ME: What losers did you see?
JULIA: The ones I saw yesterday.
ME: But, I mean, where did you see losers?
JULIA: Um, the ones I saw at the mall.
ME: Oh. Julia, do you know that a loser really means someone who loses something, like someone who is NOT the winner? So the poem is called "The Loser" because he loses something, his head. But really, loser doesn't really mean someone with no head.
JULIA: (Silent for a minute.) But is a loser someone who loses his hands?

Yeah. She just doesn't get it.

Now, we didn't actually go to a mall yesterday and see losers, but we did spend the afternoon yesterday going into Boston and visiting the Aquarium. We had a really nice time, although there were a few challenges. Here is a synopsis of the afternoon: We parked the car in Newton Highlands and walked down to the T. Got on the train heading into Boston, which was really exciting for both kids, even though they had both been on the T before. Madeleine conked out cold about 2 minutes before getting off the train at Government Center, so instead of Ethan putting her in the backpack carrier we'd brought, he ended up carrying her cradled in his arms through the streets of downtown Boston so she could have her nap. I walked holding Julia's hand, and she skipped along in delight, singing made-up songs at the top of her lungs, happy as a clam, except for when we walked down a street that was undergoing construction, at which point she completely freaked out about the diggers and made me carry her. The noise of her shrieking over the sound of the construction vehicles miraculously did not wake Madeleine. We got to the Aquarium and the line for tickets was ridiculously long; we waited at least a half hour. Julia started to lose it, but luckily I had packed a snack pack of Goldfish, which kept her at bay. Madeleine slept through most of the wait in line, until an announcer came over the loudspeakers in his loud booming voice, which startled her and woke her, so she was transferred into the backpack carrier. We finally got into the aquarium and had a great time looking at all the cool sea creatures in the enormous fish tank. I had assumed Madeleine would LOVE seeing all the fish through the glass, and I was right; however, the thing I didn't think about was that EVERYTHING at the aquarium would be new to her, so she seemed to be equally fascinated with seeing the huge crowds of people milling about and didn't seem to realize that the fish were the main attraction.

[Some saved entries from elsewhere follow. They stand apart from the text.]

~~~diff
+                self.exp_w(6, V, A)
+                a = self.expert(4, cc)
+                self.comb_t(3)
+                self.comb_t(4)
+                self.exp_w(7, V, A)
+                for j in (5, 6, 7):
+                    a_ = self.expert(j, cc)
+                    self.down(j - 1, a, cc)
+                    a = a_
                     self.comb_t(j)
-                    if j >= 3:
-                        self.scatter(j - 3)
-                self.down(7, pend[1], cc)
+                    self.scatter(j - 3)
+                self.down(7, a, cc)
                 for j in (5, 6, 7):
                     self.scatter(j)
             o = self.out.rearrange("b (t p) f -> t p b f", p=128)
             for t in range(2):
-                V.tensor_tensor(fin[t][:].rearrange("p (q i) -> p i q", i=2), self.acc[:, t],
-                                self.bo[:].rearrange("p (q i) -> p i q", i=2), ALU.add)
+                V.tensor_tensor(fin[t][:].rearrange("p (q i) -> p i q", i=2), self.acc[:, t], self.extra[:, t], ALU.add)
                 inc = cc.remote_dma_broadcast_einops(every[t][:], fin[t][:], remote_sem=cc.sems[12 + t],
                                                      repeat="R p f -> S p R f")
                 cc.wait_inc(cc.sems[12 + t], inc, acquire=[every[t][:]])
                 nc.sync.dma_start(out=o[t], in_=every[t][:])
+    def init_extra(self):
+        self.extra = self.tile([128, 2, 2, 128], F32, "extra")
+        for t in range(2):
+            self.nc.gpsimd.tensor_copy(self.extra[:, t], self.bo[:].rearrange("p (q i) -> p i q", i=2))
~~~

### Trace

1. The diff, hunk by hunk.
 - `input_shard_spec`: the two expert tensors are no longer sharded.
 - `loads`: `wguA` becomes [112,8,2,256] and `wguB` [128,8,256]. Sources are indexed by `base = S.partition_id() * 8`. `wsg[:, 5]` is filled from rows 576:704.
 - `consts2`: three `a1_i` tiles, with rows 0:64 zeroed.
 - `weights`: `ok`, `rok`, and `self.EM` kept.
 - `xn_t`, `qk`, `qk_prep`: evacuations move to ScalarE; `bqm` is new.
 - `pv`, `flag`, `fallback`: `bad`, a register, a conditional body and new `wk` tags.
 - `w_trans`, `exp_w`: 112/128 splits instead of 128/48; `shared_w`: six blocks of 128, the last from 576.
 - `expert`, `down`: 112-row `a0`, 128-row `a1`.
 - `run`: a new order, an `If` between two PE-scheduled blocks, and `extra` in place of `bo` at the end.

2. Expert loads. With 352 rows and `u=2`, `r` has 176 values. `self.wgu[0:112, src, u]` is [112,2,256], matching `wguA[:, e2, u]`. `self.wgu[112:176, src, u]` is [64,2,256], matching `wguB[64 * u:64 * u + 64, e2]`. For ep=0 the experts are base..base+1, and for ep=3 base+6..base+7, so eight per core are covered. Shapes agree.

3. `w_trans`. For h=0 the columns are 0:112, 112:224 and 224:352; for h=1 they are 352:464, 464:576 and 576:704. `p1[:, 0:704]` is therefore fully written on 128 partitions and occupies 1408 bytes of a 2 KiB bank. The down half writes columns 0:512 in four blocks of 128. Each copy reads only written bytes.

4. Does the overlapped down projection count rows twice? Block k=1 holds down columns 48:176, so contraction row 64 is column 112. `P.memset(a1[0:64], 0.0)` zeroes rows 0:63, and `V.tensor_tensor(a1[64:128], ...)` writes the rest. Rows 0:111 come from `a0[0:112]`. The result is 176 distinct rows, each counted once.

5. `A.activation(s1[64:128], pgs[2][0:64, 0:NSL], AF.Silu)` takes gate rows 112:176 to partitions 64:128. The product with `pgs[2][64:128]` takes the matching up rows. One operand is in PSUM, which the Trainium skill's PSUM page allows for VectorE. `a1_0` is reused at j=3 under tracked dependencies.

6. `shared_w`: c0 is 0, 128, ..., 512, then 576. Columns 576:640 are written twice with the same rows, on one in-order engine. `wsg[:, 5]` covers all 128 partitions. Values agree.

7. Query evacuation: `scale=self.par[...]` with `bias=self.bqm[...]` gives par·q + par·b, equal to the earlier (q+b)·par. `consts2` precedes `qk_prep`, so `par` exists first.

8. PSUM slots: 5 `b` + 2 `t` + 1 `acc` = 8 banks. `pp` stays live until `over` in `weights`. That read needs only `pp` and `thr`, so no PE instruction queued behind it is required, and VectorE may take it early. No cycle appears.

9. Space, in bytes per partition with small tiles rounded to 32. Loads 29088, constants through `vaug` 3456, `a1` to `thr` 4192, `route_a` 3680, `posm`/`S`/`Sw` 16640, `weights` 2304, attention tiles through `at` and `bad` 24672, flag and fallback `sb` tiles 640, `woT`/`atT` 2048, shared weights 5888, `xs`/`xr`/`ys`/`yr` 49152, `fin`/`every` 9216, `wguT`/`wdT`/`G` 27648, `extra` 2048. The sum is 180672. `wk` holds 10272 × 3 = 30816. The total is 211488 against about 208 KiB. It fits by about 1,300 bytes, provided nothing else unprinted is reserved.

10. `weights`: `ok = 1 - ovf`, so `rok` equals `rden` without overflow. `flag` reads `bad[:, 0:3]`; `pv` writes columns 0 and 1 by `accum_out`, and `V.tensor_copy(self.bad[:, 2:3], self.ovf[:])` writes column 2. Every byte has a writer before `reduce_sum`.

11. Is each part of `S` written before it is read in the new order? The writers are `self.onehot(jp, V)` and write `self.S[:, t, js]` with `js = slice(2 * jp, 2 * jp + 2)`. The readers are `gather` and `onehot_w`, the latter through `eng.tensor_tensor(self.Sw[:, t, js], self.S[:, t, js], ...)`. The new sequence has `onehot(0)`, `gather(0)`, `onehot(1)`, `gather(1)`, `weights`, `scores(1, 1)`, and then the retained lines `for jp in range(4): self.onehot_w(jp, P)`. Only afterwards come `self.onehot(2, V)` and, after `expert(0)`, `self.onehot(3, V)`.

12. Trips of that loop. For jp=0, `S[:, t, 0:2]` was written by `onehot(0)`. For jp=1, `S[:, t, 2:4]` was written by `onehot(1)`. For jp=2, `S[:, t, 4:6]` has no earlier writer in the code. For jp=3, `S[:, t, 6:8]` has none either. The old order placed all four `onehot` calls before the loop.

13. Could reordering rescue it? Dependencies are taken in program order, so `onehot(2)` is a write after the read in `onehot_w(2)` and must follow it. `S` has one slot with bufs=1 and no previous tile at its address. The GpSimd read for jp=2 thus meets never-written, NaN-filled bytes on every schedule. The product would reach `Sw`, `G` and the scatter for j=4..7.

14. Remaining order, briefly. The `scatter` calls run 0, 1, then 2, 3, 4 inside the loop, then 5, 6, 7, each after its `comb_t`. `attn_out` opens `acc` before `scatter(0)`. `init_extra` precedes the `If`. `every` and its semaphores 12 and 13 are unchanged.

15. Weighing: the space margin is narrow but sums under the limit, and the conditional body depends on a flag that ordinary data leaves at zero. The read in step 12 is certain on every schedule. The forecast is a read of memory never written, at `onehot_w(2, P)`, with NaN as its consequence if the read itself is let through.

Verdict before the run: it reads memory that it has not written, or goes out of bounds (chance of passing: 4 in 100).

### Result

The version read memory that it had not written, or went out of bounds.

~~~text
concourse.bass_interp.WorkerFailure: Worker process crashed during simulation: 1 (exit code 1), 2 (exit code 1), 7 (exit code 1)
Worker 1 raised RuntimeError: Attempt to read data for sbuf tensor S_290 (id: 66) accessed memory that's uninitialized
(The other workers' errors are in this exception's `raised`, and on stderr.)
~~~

But she spent most of the afternoon gazing up, down, and around in wonderment:

Julia loved seeing the different fish, especially the sharks - that is, until one swam by VERY close to the glass, causing her to clutch on to me and say, with increasing nervousness and urgency, "Mommy. MOMMY. MOMMY!" We also enjoyed seeing the penguins and the jellyfish, and when we announced it was time to go, Julia decided she didn't want to leave and wanted us to leave her at the aquarium instead. A quick, "Okay, bye Julia" solved that issue, and we headed out and went to look at the boats on Boston Harbor. Julia was out of her mind with excitement seeing the water and the boats, and pranced around the docks twirling around and probably interrupting the peaceful water-gazing of all the people sitting silently around us. One such person did offer to take a family photo of us, which we appreciated, although Madeleine wasn't interested in participating when there were so many cool, shiny things to look at out on the water:

After the boats, we started our walk back to the train, me holding Julia's hand again, and her becoming increasingly insistent that I was hurting her finger by holding her hand. When I asked her which finger, she showed me, and I saw a big splinter, explained that we would take it out with tweezers when we got home, causing her to fuss on and off for the rest of the trip home about not wanting us to use tweezers on her. I had the fun experience of trying to nurse Madeleine on the train ride home with only a little burp cloth to cover up with, but all in all it went pretty smoothly. We got home, extricated the splinter, Ethan cooked some of his delicious beer chili, Madeleine screamed through dinner, Julia made faces of disgust as we insisted she eat at least some of her chili, the kids went to bed, and Ethan and I kicked back to enjoy our current, very exciting version of a date night: drinking some Greek wine and watching the DVR of the Biggest Loser. The contestants are all headless.

Friday, April 23, 2010

Vocal warm-ups, among other things

It has been an exhausting week for a variety of reasons, although I have to say that the girls were really sweet and surprisingly low-maintenance today. We took a fun trip out this afternoon to Open Gym time at Creative Movement, and from there went to the children's section of the public library, where Julia saw a friend from preschool. The two girls put on a puppet show together while Madeleine played with the variety of manipulative toys and "listened" to some books that I read to her. It was one of the first days in awhile that both kids have been in good moods - no pouting or melt-downs from Julia (in fact, she was on GREAT behavior at both open gym and the library - who is this kid??) and Madeleine has been so much less cranky and fussy since I started supplementing her nursings with some extra breastmilk or formula. Poor kid has been hungry lately - the doctor thinks that because she is so active, she's burning through more calories than she's taking in, and needs extra milk. So all in all a nice day, though I spent most of it feeling like I was dragging my leaden, zombie-like body through just trying to make it to the weekend! This afternoon, while Madeleine was napping, I told Julia that I needed to practice some singing but that I was too tired to do it. She then informed me that she wasn't too tired to do it, and proceeded to begin imitating my vocal warm-ups. I pulled out the camera to get a little bit of it on video:

Thursday, April 22, 2010

Julia says...

Julia was full of all sorts of goofball sayings this afternoon - I actually had to stop what I was doing and go write out some of the things coming out of her mouth so I wouldn't forget. Here, for your reading pleasure, were my three favorite conversations/quotations:

"Hey Mama, my cut is all better! But Mom, I'm a vampire and I'm gonna DRINK MY OWN BLOOD! I'm Vampire Snow White. I'm a nice vampire. Mom, we'll have to tell Yia-yia that I'm Vampire Snow White. Because I think Yia-yia will think I mean that I want to wear my Snow White dress, so we'll have to tell her that I'm just pretending I'm a Vampire Snow White."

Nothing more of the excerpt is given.